If one has been invited to the hole or house of another with Business in Mind that is one thing. One should conduct the Business first, getting it Out of the Way, before accepting Refreshment offered by the Host.

However, if the Host has Invited one to a Social Occasion, it is extremely Rude to attempt to Talk Business. This is not to say one can never discuss one’s Work, but one should not try to Conduct Business unless that is the clear purpose of the Meeting. Speaking in Generalities about how well (or poorly) one’s Business is doing is one thing; trying to persuade one’s Host to do Business with one is another thing altogether.

What is a Reasonable Length of Stay, when Travelling to Visit Relatives?

There are a number of Factors to Consider. If one has travelled a considerable Distance, especially to another Farthing, one can reasonably expect to stay for a number of Days or even Weeks. One should keep in mind how often one sees that Particular Person--someone that one sees only one or two times a Year would naturally expect a Longer Visit.

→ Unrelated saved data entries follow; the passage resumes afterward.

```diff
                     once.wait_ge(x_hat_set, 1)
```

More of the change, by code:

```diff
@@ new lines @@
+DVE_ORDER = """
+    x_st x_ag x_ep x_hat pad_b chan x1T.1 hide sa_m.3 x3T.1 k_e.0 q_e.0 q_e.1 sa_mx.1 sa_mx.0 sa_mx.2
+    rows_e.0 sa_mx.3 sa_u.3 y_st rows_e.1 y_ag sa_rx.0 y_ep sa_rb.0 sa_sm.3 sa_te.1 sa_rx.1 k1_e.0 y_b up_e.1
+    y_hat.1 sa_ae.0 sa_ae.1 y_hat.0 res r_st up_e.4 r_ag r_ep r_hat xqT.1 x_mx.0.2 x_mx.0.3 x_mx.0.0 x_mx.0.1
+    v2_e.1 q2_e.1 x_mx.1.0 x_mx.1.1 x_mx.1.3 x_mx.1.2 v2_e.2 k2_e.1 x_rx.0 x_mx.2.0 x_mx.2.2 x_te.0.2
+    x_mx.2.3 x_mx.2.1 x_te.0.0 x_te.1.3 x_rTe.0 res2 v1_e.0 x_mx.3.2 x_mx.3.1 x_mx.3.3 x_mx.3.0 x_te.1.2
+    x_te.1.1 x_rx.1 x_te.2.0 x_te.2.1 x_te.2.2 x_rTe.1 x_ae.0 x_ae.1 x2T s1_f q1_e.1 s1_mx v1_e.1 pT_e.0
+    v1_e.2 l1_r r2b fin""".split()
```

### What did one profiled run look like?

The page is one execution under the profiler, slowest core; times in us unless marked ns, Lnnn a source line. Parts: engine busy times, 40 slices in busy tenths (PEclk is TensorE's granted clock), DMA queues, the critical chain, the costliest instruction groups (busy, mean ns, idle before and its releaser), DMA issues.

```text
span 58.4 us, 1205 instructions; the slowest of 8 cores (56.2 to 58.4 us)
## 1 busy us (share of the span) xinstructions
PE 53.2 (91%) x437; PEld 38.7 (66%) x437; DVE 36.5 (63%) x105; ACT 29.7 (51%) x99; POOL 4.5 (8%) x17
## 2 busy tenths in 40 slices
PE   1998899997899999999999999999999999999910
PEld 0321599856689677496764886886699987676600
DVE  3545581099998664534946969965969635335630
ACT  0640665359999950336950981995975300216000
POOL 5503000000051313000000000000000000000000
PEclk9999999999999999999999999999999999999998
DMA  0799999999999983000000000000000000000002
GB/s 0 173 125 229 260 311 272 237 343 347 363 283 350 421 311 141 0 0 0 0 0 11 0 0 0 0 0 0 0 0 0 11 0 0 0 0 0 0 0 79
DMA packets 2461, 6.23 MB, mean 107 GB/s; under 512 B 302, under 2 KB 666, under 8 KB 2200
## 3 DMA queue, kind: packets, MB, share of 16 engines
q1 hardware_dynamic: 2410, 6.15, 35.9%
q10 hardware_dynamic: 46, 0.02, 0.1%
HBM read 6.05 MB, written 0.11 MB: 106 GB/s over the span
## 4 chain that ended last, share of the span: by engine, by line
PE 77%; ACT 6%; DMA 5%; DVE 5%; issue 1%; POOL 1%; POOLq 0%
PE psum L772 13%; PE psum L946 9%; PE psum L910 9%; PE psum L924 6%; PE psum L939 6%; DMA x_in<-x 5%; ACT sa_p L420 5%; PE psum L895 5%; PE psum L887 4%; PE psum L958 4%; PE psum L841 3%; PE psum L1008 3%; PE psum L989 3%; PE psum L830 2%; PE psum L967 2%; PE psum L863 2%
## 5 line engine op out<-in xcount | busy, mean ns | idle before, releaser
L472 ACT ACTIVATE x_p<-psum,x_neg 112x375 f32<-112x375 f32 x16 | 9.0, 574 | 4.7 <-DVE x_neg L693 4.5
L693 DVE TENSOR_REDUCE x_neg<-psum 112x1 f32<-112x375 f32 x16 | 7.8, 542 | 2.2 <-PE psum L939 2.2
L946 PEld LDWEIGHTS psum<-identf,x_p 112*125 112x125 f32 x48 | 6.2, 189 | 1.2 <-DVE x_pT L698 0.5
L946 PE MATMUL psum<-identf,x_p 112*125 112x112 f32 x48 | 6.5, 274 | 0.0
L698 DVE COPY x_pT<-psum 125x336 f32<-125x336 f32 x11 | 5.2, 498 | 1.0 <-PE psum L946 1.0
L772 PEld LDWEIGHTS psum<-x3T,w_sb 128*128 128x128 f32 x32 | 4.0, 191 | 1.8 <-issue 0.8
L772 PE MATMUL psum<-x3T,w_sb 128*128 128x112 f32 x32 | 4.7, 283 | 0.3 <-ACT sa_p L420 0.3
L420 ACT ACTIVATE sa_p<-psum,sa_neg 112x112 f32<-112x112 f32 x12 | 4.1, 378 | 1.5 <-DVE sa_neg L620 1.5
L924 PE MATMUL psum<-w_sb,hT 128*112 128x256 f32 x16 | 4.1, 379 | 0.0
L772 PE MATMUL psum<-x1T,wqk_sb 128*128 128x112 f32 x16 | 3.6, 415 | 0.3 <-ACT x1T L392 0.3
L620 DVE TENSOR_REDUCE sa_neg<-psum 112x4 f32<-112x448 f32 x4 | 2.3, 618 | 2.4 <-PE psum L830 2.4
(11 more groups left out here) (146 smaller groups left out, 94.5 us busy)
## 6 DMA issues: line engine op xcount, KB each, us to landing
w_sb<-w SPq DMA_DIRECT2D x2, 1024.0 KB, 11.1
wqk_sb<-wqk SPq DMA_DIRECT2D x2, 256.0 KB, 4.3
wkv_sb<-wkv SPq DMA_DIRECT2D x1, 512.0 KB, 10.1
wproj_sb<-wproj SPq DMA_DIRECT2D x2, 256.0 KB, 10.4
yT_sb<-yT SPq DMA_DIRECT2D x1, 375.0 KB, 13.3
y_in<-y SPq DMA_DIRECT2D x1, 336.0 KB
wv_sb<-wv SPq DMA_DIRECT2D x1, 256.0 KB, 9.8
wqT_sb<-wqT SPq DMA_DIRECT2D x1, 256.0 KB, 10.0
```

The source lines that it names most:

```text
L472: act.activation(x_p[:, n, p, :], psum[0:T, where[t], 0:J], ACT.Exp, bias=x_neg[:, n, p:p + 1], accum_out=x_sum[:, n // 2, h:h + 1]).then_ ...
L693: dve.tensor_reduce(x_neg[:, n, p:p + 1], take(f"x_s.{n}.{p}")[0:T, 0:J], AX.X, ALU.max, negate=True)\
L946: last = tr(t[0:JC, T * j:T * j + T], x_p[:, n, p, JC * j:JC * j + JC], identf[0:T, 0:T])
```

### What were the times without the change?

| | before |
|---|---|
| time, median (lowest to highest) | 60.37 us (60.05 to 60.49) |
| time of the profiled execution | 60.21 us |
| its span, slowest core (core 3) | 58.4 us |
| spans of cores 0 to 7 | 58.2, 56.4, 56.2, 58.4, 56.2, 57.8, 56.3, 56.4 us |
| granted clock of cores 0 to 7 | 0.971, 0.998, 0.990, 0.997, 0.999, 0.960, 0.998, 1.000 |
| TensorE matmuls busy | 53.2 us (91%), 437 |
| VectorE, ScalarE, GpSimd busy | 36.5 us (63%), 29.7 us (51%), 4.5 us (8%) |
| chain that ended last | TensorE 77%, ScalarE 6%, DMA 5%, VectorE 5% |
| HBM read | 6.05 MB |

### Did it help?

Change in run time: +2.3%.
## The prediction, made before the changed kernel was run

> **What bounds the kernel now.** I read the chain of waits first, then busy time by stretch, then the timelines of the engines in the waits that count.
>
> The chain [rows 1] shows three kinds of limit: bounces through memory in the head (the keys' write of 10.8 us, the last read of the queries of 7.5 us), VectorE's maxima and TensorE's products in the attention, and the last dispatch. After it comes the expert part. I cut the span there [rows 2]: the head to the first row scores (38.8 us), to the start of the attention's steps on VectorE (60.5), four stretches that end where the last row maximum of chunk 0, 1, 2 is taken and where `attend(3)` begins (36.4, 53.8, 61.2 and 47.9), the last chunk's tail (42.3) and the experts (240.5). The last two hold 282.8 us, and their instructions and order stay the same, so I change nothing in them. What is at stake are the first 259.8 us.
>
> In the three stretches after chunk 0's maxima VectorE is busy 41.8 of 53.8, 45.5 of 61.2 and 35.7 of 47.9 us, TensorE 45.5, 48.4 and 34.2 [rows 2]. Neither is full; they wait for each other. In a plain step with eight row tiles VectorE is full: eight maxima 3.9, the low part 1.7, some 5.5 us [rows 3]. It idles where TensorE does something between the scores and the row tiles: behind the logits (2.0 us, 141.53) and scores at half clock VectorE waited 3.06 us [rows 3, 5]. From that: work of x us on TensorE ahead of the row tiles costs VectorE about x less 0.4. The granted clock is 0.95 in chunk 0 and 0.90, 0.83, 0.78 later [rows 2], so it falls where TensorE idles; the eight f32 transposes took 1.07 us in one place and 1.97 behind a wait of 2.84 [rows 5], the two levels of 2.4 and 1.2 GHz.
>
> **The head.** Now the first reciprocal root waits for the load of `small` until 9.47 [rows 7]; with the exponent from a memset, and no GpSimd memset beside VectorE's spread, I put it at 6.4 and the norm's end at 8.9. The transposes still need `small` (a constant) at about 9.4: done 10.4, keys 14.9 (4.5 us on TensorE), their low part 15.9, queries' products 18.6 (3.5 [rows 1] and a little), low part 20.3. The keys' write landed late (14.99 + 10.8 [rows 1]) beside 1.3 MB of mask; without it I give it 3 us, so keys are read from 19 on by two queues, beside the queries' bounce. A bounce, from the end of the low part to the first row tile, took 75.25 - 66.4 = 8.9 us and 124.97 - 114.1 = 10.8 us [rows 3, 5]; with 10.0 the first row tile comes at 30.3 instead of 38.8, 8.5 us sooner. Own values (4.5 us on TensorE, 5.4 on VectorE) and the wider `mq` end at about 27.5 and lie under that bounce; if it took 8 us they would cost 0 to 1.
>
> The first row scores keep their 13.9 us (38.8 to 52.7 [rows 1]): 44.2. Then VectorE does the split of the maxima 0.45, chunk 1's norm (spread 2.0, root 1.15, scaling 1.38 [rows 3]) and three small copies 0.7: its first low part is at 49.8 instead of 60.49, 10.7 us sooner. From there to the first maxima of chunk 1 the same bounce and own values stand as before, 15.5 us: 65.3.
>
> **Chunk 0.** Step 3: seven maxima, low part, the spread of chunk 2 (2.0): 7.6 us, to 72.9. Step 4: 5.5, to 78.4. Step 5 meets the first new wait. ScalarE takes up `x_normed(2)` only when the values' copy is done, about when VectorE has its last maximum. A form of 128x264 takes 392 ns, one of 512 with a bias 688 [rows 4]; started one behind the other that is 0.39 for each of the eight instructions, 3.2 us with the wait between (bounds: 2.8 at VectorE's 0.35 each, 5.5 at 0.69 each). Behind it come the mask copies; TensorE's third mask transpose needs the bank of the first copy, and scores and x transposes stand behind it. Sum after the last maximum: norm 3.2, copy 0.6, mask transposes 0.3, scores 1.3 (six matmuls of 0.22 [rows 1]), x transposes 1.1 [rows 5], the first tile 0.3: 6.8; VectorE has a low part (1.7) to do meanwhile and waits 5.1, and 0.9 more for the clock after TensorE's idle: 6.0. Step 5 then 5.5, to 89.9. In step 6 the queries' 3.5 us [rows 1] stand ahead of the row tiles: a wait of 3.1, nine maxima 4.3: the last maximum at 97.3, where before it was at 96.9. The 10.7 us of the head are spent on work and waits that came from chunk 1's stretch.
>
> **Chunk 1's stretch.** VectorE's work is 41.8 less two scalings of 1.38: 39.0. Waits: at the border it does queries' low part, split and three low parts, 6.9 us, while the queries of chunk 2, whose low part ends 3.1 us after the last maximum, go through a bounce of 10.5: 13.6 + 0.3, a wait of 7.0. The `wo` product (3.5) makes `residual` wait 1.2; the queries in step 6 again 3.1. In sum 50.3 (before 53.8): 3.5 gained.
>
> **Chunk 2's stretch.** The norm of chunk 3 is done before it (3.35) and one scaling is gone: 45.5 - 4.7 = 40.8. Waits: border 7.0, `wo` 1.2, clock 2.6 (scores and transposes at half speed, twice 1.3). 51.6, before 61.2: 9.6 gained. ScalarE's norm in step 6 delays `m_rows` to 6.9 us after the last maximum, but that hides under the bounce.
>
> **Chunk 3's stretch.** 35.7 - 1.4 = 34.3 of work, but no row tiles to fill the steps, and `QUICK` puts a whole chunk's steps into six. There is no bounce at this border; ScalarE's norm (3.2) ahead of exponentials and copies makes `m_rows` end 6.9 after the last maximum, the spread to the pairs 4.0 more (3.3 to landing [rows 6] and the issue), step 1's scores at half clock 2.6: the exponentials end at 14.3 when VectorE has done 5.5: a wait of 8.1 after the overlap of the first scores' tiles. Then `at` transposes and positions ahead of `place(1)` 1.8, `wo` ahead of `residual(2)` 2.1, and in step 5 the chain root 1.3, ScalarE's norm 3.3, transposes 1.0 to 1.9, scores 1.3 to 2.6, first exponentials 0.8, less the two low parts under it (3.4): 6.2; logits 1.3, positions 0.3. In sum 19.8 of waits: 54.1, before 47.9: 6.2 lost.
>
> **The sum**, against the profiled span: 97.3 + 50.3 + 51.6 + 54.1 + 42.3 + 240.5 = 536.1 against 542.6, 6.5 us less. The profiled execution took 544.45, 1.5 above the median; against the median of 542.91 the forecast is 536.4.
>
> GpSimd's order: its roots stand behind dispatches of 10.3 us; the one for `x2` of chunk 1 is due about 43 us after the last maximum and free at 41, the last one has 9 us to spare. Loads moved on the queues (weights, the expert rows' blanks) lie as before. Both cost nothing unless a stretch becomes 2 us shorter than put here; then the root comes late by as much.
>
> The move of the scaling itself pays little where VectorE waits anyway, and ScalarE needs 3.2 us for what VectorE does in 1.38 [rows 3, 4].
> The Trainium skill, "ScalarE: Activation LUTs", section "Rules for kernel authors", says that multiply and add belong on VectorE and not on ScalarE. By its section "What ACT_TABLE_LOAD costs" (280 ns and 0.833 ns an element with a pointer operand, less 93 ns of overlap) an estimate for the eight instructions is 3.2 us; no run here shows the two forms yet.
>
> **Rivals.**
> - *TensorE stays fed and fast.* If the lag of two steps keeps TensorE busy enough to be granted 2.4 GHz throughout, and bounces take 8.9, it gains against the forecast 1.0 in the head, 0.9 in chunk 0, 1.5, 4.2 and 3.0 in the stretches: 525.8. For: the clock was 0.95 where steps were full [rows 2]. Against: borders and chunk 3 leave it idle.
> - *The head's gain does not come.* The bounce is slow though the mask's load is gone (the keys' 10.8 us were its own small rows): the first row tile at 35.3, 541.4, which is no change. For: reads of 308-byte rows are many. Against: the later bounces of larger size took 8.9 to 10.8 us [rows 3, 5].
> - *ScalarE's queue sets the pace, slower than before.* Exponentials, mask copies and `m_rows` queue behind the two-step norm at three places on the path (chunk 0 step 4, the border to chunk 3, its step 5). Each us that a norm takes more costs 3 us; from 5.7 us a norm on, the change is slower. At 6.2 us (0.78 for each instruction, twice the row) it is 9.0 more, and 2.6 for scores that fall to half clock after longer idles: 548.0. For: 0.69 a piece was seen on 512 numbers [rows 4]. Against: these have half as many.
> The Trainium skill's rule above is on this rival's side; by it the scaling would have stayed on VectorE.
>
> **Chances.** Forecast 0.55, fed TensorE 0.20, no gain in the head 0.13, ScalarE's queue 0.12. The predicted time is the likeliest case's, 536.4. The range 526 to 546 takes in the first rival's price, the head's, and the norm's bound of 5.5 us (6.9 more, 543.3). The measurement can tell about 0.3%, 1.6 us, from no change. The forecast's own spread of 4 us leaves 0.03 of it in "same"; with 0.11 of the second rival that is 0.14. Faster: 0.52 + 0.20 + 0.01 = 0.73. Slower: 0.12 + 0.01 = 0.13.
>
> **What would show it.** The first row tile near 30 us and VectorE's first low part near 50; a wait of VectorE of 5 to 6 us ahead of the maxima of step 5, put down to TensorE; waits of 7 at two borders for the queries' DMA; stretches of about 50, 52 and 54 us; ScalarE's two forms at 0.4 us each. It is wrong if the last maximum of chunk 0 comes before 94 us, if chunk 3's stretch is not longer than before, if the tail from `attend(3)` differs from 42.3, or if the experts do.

The Most Important thing to keep in mind is not to Impose on one’s Host. If one is staying beyond a week, one should Offer to help with household tasks as well as to Prepare a Meal. One should be willing to stay on one’s own if one’s Host or Hostess must go Out on Business or to do Errands.

Even if one’s Host has invited one for an Extended Stay, be alert for signs that one’s Presence has begun to Wear. It is best to leave Early, so that one’s absence is Regretted, than to Overstay one’s Welcome.


The best way to be a Welcome Guest is to behave as one would wish Guests to behave in one’s own Home. Strive always to be Pleasant, Congenial and Helpful, and then one’s Company will be much in Demand.